**About this task:** Print the lines that run from the line with "That a gather" to the line with "us, after 76.", keeping both end lines, exactly as they appear in the entries below, and nothing else.

Dataset items
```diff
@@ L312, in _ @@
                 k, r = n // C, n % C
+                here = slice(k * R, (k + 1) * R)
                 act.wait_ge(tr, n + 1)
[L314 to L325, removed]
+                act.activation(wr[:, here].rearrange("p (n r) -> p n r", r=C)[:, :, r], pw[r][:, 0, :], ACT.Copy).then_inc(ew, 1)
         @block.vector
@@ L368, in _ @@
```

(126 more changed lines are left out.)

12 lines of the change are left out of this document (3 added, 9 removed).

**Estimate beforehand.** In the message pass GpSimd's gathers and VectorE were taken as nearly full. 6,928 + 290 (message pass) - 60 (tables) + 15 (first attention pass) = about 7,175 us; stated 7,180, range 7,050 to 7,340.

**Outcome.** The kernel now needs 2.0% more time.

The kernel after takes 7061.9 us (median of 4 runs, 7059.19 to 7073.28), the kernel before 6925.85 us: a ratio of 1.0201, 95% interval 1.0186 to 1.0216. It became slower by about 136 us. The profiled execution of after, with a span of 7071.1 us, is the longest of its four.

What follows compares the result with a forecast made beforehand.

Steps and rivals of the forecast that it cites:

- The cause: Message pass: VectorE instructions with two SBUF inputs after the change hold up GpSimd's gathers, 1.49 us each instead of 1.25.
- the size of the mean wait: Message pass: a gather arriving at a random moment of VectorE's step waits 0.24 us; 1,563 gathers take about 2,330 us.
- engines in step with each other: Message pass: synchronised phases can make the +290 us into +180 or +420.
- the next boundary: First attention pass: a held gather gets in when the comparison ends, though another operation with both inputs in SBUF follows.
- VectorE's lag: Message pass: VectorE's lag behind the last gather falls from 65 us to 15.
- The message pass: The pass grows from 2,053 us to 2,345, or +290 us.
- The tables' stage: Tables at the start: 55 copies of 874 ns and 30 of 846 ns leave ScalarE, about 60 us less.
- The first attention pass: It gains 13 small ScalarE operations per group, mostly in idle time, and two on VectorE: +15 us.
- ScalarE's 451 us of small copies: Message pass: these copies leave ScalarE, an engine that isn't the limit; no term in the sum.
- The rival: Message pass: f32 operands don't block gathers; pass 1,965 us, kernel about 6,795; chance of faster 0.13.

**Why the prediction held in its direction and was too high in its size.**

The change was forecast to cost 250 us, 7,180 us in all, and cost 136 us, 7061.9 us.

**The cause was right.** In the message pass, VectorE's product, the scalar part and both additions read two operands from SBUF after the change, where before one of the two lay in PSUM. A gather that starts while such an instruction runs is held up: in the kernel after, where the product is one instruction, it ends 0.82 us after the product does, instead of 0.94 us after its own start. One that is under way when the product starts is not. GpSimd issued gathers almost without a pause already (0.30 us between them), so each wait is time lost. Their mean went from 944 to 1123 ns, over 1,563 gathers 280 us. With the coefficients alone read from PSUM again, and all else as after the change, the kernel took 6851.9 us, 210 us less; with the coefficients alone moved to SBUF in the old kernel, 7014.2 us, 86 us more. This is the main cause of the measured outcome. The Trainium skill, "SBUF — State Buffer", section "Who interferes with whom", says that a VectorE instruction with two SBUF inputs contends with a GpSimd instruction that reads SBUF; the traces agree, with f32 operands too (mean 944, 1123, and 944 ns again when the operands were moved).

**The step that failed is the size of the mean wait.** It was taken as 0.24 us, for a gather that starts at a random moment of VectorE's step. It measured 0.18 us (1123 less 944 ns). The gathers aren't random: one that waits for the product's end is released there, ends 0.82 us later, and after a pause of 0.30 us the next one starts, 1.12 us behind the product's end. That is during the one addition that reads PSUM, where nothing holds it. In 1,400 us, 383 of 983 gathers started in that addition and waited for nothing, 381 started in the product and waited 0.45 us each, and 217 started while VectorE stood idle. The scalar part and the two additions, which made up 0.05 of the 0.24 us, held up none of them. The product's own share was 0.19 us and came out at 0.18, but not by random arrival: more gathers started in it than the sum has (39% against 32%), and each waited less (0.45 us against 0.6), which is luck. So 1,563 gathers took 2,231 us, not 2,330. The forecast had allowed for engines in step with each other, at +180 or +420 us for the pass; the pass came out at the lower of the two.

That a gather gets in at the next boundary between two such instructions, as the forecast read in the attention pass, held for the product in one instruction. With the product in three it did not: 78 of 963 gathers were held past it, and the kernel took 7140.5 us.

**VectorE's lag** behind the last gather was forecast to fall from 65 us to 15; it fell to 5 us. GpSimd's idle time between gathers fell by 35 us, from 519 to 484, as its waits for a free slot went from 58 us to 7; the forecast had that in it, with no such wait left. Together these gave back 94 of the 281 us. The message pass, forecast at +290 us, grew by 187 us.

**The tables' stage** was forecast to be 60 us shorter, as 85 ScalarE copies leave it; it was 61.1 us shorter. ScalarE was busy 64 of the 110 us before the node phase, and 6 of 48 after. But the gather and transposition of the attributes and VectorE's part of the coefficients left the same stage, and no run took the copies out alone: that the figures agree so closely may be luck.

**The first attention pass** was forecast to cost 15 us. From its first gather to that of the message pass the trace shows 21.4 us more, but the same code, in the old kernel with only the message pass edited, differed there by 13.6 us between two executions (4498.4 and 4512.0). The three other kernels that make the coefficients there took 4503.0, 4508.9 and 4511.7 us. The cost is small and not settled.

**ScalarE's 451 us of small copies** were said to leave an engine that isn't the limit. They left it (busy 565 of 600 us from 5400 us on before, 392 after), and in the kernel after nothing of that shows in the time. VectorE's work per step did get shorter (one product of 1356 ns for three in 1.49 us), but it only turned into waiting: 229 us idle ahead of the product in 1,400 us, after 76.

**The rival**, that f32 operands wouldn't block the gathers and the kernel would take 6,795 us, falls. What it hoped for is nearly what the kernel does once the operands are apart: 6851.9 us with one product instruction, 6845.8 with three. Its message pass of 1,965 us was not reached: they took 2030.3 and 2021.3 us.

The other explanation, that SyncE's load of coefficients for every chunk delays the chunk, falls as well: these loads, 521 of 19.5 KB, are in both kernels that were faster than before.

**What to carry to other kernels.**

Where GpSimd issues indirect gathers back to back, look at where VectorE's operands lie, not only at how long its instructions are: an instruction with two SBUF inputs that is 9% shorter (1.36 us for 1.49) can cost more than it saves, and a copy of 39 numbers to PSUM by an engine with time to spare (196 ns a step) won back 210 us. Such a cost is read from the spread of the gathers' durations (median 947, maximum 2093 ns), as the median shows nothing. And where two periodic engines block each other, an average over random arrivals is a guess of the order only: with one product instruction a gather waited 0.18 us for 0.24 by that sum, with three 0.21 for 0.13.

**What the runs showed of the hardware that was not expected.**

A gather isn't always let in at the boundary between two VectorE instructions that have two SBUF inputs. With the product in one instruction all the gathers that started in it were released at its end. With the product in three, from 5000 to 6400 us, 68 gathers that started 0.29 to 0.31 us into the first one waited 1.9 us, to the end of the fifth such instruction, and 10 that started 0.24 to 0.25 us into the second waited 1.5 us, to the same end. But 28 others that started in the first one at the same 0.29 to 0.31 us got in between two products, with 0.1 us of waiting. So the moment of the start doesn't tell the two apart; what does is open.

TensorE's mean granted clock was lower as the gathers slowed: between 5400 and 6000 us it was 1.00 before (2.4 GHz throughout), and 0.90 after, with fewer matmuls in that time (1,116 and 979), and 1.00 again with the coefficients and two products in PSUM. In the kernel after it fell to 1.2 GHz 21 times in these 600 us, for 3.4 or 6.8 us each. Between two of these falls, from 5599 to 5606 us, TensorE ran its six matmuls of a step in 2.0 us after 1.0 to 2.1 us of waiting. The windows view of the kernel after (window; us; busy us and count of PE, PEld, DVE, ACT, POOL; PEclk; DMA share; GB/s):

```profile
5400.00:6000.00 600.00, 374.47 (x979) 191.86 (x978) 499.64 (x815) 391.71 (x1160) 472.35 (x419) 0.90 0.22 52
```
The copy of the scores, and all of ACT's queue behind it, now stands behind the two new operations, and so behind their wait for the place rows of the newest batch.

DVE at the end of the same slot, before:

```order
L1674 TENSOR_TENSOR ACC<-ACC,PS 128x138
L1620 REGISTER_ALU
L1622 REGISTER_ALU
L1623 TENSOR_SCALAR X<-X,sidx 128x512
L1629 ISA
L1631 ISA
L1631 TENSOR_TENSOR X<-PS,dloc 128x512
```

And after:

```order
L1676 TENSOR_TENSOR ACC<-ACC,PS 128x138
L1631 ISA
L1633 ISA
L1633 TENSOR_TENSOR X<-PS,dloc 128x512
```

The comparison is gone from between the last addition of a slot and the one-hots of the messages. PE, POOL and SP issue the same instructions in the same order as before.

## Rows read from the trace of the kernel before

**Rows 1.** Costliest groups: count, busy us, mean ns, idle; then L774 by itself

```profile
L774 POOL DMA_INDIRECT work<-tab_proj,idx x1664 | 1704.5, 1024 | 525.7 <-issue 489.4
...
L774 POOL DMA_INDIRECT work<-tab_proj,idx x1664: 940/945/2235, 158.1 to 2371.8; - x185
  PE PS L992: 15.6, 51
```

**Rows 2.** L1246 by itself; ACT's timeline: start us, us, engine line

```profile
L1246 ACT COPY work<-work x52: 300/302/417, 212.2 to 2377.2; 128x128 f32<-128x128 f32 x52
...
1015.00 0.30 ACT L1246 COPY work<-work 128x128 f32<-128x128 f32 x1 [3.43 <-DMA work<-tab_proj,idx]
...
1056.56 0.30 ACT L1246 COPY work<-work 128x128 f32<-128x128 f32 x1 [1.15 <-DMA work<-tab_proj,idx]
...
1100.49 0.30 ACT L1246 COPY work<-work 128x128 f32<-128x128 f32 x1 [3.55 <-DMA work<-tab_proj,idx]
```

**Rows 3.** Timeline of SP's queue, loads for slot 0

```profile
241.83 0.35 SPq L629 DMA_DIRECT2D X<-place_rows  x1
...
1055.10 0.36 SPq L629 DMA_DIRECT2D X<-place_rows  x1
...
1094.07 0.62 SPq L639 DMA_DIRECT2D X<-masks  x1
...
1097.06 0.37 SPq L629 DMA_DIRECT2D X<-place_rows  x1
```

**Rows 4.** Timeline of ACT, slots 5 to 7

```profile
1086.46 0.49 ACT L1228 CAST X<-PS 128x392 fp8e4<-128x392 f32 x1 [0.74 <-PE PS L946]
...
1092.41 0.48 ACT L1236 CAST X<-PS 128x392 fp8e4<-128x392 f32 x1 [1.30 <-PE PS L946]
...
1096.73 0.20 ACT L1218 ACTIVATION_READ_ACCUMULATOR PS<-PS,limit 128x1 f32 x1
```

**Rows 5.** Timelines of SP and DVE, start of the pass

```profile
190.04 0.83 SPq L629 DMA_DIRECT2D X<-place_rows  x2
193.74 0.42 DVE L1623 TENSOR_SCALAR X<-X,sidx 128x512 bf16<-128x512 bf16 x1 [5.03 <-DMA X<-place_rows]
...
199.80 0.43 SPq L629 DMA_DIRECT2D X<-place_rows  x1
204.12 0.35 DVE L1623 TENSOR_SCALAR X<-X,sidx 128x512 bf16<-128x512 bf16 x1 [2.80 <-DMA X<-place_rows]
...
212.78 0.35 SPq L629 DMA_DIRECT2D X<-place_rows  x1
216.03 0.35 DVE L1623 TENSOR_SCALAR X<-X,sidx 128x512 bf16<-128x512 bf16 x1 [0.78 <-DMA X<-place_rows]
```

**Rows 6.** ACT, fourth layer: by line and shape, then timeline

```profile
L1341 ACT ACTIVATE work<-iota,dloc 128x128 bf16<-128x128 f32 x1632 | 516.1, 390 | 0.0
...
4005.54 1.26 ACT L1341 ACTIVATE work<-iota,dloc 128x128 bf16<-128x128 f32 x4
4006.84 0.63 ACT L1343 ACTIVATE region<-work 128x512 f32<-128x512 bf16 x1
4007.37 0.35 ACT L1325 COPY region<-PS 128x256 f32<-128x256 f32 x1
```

**Solution for this problem:**
That a gather gets in at the next boundary between two such instructions, as the forecast read in the attention pass, held for the product in one instruction. With the product in three it did not: 78 of 963 gathers were held past it, and the kernel took 7140.5 us.

**VectorE's lag** behind the last gather was forecast to fall from 65 us to 15; it fell to 5 us. GpSimd's idle time between gathers fell by 35 us, from 519 to 484, as its waits for a free slot went from 58 us to 7; the forecast had that in it, with no such wait left. Together these gave back 94 of the 281 us. The message pass, forecast at +290 us, grew by 187 us.

**The tables' stage** was forecast to be 60 us shorter, as 85 ScalarE copies leave it; it was 61.1 us shorter. ScalarE was busy 64 of the 110 us before the node phase, and 6 of 48 after. But the gather and transposition of the attributes and VectorE's part of the coefficients left the same stage, and no run took the copies out alone: that the figures agree so closely may be luck.

**The first attention pass** was forecast to cost 15 us. From its first gather to that of the message pass the trace shows 21.4 us more, but the same code, in the old kernel with only the message pass edited, differed there by 13.6 us between two executions (4498.4 and 4512.0). The three other kernels that make the coefficients there took 4503.0, 4508.9 and 4511.7 us. The cost is small and not settled.

**ScalarE's 451 us of small copies** were said to leave an engine that isn't the limit. They left it (busy 565 of 600 us from 5400 us on before, 392 after), and in the kernel after nothing of that shows in the time. VectorE's work per step did get shorter (one product of 1356 ns for three in 1.49 us), but it only turned into waiting: 229 us idle ahead of the product in 1,400 us, after 76.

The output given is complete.